On le sait, la puissance des États-Unis d’Amérique émane aussi de leur soft power. Il est une arme imparable pour ravir les cœurs, y compris ceux des adversaires d’un État impérialiste et guerrier. Et ce soft power repose en grande partie sur la flamboyance de la culture afrodescendante née dans ce pays. Pendant la ségrégation raciale, le State Department (ministère américain des affaires étrangères) faisait voyager à travers le monde des musiciens de jazz qui, dans leur pays, ne pouvaient pas jouer partout. Les États-Unis ont su, plus tôt que d’autres, se montrer sous les traits de leurs minorités, se présentant ainsi comme un pays-monde auquel chacun pouvait apporter et appartenir. C’est ce que ne fit pas la Russie, par exemple, qui misa plus sur son hard power (armement, technologies de pointe), ses gloires culturelles ne reflétant que des époques révolues.
On regarde MC Lyte ici pendant trois minutes environ, et on ne pense pas un seul instant aux Amérindiens massacrés, aux Subsahariens déportés/esclavagisés, aux lynchés du racisme légalisé, etc.
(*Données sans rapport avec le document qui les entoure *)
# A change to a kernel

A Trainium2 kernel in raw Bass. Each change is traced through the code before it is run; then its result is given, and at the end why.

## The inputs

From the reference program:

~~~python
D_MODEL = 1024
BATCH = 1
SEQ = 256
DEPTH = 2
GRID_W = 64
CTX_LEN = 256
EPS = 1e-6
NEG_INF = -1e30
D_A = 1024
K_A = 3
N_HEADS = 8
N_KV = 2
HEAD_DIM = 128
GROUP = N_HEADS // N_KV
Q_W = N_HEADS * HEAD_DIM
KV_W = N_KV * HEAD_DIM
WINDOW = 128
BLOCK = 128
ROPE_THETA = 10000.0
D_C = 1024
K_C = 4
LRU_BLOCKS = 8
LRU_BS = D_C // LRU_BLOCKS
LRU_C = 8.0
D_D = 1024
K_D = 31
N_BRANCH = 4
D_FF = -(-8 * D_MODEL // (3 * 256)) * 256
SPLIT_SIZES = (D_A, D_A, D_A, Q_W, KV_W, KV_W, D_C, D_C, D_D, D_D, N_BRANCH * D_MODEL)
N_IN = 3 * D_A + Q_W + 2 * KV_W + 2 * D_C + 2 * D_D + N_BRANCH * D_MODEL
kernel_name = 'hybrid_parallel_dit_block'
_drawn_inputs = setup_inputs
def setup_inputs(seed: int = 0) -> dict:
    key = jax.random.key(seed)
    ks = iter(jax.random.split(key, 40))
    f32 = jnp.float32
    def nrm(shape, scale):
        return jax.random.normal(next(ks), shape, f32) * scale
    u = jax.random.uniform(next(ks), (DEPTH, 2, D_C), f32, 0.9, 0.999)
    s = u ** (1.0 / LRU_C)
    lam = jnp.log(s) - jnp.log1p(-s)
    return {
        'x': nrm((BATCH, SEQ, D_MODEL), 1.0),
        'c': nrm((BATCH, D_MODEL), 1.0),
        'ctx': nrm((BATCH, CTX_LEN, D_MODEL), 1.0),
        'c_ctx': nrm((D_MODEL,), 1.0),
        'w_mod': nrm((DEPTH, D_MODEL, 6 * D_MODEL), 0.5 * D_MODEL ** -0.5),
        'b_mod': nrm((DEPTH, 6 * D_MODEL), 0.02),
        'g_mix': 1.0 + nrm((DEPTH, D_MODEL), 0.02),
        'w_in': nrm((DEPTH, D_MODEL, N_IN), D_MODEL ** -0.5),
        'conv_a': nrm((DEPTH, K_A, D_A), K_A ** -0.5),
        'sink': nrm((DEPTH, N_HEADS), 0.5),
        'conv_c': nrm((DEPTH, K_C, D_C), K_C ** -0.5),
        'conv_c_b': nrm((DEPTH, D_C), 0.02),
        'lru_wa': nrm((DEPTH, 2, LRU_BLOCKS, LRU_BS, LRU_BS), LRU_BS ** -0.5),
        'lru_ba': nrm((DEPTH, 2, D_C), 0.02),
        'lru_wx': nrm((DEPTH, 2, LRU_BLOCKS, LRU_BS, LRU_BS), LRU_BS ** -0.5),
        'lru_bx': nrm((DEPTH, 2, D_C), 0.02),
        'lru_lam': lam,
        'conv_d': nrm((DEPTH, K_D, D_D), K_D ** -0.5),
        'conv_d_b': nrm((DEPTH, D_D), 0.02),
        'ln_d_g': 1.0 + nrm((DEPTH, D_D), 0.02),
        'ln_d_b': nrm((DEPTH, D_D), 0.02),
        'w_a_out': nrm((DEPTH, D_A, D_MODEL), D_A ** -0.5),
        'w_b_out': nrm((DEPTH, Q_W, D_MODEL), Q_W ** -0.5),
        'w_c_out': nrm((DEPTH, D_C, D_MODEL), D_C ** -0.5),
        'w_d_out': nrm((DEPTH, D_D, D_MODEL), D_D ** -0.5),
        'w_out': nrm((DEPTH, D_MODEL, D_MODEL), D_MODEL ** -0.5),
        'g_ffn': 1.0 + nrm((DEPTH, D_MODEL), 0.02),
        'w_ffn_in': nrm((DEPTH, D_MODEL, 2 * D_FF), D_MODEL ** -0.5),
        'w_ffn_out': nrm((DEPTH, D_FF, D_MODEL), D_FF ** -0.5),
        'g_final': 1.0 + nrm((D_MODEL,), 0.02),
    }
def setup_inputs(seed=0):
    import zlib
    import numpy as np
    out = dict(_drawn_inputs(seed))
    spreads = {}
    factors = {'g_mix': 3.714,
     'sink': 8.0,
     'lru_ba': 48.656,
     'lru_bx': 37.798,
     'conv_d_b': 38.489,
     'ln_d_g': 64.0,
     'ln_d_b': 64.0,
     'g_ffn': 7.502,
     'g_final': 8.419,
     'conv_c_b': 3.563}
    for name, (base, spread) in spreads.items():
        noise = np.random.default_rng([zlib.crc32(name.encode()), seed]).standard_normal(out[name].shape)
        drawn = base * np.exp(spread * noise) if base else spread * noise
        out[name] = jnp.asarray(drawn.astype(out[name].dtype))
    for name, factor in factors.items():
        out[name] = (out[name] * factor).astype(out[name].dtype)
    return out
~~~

On ne pense même pas aux enfoirades du type qui se trouve là près de sa belle, bopping like they just don’t care. Le groove emporte tout. Le flow old-school de la rappeuse (la première à publier un album solo), son humour, sa bonne humeur, abolissent un instant colères et indignations légitimes. Au fond de soi, on sait qu’on ne détruira pas cette maison, quelles qu’en soient les fondations. Parce qu’on y a de la famille, que tout le monde dans cette famille n’est pas un panafricaniste s’identifiant avant tout à l’Afrique. D’ailleurs, on rêve souvent d’y habiter, d’être à son tour un African American. On se dit qu’on pourra au moins modifier la décoration à défaut des fondations, des structures. Alors, on milite.
Et ce militantisme aussi est intégré dans le soft power auquel il offre des musiques, des arts picturaux, des concepts, des histoires, des figures, de la matière pour tous ces films qu’on veut voir sur Netflix. C’est celui qui tient les clés de la maison qui gagne in fine.
Assez de politique: trois minutes de groove avec MC Lyte, joyau de la génération 70s. Né aux États-Unis d’Amérique, le hip hop a conquis la planète. Il y a des rappeurs en Ukraine et en Russie. Il y en a dans le monde entier.